Benchmarks run on an M1 Air. Higher is better.

📦 Installation

npm install @pokertools/evaluator

📖 Usage

1. Basic Usage (Strings)

If you are building a UI or simple game logic, string inputs are easiest to work with.

import { evaluateBoard, rankBoard, rankDescription } from "@pokertools/evaluator";

// 1. Get a raw strength score (lower is better)
const score = evaluateBoard("Ah Kh Qh Jh Th 2c 3c");
console.log(score); // 1 (Royal Flush is the lowest/best number)

// 2. Get the Rank Category (Enum)
const rank = rankBoard("Ah As Ks Kd Qs Qd 2c");
console.log(rankDescription(rank)); // "Two Pair"

2. High-Performance Usage (Integers)

If you are building an Equity Calculator or AI Solver, you should convert cards to integers once and pass integers around your system. This creates a 12x performance boost by skipping string parsing.

import { evaluate, getCardCode, rank, HandRank } from "@pokertools/evaluator";

// Convert strings to integers once
const holeCards = [getCardCode("As"), getCardCode("Ah")];
const board = [getCardCode("Ks"), getCardCode("Kh"), getCardCode("Qs")];

// Combine arrays (Spread operator is fast enough for small arrays)
const hand = [...holeCards, ...board];

// Evaluate
const strength = evaluate(hand);

// Check Rank
if (rank(hand) === HandRank.FullHouse) {
  console.log("We have a boat!");
}

📚 API Reference

Core Functions

evaluate(codes: number[]): number

The fastest evaluation method. Accepts an array of 5, 6, or 7 integers. Returns a raw score (lower is better).

  • Royal Flush: 1
  • ...
  • Worst High Card: 7462

evaluateStrings(cards: string[]): number

Helper to evaluate an array of strings like ['Ah', 'Td', ...].

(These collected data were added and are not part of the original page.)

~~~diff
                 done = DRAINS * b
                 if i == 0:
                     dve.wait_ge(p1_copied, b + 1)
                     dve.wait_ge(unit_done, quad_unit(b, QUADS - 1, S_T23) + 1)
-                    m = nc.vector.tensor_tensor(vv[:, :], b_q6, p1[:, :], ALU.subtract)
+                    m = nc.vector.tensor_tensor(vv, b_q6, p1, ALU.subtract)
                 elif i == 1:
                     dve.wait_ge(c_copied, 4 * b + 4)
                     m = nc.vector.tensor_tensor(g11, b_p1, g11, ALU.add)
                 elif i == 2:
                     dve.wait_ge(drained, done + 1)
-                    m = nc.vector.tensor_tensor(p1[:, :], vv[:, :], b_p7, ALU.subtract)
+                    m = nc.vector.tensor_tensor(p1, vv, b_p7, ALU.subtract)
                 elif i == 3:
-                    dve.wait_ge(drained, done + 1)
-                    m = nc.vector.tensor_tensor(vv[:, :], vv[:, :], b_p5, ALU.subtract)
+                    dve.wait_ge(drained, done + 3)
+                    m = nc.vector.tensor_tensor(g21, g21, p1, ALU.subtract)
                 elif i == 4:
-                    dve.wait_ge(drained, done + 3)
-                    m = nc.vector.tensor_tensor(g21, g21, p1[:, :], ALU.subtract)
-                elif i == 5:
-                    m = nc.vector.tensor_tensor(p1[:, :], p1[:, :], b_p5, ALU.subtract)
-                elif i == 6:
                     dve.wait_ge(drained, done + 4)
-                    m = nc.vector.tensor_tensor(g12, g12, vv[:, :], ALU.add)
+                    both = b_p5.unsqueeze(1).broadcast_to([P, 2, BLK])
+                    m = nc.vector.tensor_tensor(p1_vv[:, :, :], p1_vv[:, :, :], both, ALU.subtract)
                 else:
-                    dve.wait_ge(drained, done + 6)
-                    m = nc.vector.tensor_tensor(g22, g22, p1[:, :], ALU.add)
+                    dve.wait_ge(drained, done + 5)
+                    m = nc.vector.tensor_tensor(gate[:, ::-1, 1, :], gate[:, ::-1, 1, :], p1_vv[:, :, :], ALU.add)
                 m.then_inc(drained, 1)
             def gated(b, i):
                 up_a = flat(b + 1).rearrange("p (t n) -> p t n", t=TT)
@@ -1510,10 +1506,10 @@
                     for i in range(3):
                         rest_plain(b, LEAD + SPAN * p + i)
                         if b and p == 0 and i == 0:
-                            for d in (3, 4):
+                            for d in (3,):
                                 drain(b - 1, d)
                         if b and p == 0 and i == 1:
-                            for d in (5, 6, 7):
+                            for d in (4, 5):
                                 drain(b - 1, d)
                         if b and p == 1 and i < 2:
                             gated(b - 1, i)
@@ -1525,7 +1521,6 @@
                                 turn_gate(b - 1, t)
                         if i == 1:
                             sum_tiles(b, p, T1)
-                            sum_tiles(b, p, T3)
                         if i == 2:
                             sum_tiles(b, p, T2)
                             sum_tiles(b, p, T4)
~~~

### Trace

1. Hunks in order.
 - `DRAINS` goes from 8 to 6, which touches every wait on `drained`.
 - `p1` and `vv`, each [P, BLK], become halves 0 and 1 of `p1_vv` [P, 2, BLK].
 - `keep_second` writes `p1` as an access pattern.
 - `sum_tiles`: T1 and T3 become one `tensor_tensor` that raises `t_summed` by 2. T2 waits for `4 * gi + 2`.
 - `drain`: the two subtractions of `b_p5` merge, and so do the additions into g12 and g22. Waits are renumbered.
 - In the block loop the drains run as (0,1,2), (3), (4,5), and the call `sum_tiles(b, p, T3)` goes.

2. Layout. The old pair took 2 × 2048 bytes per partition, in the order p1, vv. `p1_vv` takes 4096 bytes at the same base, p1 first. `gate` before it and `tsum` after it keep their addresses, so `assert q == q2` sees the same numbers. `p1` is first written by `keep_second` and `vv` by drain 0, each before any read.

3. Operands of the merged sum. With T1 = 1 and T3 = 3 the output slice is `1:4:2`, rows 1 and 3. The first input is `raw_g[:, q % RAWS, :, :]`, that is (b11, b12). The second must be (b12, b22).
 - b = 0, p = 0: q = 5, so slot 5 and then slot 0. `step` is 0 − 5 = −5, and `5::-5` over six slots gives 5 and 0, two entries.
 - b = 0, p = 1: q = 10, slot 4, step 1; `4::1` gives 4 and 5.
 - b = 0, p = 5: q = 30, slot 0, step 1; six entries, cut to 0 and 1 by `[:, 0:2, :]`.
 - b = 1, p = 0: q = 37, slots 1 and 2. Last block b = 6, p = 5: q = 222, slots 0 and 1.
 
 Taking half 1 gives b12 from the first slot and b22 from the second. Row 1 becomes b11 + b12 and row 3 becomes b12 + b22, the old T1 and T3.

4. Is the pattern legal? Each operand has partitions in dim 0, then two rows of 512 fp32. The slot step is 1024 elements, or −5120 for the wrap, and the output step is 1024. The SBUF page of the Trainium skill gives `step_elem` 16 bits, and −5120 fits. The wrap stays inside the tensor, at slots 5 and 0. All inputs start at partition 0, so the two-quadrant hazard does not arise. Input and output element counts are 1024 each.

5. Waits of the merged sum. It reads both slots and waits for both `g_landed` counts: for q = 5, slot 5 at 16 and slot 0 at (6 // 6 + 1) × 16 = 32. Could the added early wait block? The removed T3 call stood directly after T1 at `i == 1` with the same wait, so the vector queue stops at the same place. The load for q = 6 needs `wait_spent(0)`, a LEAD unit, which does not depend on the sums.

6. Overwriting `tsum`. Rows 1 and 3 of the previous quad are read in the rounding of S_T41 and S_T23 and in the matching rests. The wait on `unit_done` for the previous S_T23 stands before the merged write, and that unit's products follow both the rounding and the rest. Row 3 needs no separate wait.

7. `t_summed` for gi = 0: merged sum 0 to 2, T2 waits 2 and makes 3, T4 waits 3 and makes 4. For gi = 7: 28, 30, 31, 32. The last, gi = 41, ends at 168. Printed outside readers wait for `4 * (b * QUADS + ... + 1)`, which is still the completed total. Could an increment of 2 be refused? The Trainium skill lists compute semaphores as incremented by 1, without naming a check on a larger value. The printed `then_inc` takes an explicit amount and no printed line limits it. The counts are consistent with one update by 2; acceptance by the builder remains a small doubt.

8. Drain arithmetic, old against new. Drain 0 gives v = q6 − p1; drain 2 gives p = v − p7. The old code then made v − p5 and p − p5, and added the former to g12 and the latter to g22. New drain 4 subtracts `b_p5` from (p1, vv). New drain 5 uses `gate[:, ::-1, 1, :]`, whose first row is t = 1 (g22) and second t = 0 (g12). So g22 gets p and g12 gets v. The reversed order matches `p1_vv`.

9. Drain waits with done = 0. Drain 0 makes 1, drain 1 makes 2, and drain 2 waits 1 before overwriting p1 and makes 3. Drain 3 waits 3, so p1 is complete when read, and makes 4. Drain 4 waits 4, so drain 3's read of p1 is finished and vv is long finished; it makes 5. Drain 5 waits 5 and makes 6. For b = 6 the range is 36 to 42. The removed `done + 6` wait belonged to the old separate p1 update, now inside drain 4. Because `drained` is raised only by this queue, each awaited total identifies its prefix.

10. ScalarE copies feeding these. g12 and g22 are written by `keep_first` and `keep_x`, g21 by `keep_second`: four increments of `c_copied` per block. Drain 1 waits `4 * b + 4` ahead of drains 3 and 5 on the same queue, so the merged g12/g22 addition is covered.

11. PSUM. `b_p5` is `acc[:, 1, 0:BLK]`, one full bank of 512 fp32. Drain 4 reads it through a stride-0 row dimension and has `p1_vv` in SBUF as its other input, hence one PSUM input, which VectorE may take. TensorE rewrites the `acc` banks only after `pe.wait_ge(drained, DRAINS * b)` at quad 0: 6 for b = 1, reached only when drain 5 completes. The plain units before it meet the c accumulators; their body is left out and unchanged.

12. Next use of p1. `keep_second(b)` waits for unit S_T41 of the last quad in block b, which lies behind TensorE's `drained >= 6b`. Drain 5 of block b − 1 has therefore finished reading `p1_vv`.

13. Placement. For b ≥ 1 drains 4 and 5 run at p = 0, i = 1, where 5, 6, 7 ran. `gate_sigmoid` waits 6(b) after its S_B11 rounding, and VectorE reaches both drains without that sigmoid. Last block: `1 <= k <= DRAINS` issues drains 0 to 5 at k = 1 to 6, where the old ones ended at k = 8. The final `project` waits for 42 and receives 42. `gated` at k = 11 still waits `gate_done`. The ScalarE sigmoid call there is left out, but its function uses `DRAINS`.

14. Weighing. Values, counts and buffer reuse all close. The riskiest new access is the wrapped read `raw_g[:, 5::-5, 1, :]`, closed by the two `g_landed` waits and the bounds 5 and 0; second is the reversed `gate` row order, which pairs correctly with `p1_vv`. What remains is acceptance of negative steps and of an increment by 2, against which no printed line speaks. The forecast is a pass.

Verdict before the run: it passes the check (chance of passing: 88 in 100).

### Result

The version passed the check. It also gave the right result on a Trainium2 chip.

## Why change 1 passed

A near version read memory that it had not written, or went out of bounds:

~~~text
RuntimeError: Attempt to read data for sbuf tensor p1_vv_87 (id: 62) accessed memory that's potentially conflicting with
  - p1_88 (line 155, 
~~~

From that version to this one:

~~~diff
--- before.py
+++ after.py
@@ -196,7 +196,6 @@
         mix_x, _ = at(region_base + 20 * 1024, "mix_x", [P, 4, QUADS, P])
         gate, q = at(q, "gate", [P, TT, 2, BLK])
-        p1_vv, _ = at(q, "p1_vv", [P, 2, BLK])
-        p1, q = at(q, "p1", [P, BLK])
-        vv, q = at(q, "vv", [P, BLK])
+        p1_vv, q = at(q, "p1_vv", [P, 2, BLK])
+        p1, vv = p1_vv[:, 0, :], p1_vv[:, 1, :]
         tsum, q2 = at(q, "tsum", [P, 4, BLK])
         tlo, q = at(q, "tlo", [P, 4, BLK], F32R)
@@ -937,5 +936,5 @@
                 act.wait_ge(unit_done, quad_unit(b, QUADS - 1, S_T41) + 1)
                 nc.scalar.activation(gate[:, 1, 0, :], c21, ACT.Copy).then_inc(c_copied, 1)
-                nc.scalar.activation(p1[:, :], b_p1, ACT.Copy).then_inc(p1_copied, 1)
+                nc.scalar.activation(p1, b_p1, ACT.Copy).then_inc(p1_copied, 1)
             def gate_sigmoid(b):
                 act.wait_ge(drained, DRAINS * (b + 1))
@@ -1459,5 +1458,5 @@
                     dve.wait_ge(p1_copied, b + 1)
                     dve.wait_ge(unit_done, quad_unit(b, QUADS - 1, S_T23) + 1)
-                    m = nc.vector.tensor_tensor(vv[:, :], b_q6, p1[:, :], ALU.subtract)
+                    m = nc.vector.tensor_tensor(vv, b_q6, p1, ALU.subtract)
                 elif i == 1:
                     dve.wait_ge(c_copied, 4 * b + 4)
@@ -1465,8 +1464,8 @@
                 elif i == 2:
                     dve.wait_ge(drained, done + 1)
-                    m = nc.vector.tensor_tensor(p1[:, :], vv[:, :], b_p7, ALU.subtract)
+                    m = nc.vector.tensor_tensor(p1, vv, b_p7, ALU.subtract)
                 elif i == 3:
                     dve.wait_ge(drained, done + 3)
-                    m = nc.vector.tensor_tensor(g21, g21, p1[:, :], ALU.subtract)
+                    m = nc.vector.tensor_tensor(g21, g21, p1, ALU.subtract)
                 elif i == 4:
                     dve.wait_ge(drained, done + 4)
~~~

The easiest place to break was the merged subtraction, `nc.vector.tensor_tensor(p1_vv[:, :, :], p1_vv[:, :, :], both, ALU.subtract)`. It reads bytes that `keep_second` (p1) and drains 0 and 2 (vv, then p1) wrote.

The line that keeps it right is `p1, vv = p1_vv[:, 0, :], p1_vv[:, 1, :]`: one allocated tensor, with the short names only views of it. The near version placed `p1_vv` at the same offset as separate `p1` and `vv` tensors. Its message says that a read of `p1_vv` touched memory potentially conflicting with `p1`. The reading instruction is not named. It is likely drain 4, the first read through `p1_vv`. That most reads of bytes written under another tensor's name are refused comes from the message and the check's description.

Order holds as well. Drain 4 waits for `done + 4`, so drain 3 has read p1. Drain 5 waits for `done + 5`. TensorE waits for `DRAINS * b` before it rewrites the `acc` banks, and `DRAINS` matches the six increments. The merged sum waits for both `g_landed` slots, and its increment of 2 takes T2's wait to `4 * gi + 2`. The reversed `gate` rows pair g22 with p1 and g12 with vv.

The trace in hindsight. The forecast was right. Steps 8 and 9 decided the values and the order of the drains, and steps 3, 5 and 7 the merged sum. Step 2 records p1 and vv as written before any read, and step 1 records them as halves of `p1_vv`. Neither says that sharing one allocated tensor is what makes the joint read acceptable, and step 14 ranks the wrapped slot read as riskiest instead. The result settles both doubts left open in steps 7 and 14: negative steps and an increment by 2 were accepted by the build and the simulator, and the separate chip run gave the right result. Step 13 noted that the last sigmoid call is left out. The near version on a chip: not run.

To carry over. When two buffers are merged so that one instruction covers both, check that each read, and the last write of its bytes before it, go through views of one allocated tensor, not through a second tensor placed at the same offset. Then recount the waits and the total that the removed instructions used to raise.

evaluateBoard(board: string): number

Helper to evaluate a space-separated string like "Ah Td 2c".

Ranking Helpers

rank(codes: number[]): HandRank

Returns the HandRank enum (0-8) for a set of card integers.

HandRank (Enum)

enum HandRank {
  StraightFlush = 0,
  FourOfAKind = 1,
  FullHouse = 2,
  Flush = 3,
  Straight = 4,
  ThreeOfAKind = 5,
  TwoPair = 6,
  OnePair = 7,
  HighCard = 8,
}

rankDescription(rank: HandRank): string

Returns human-readable strings like "Full House" or "High Card".

Card Encoding

getCardCode(cardStr: string): number

Converts a card string (e.g., "Ah") into the optimized integer format used by this library.

stringifyCardCode(code: number): string

Converts an integer back into a readable string.

🧮 Algorithm

This library implements the Perfect Hash algorithm.

  1. It first checks for a Flush using a bitmask OR operation.
  2. If no flush, it calculates a unique prime-product hash (Quinary) based on the rank counts.
  3. This hash is used as an index into a pre-computed DAG (Directed Acyclic Graph) lookup table to immediately return the hand strength.

This approach avoids expensive sorting or pattern matching operations found in slower libraries.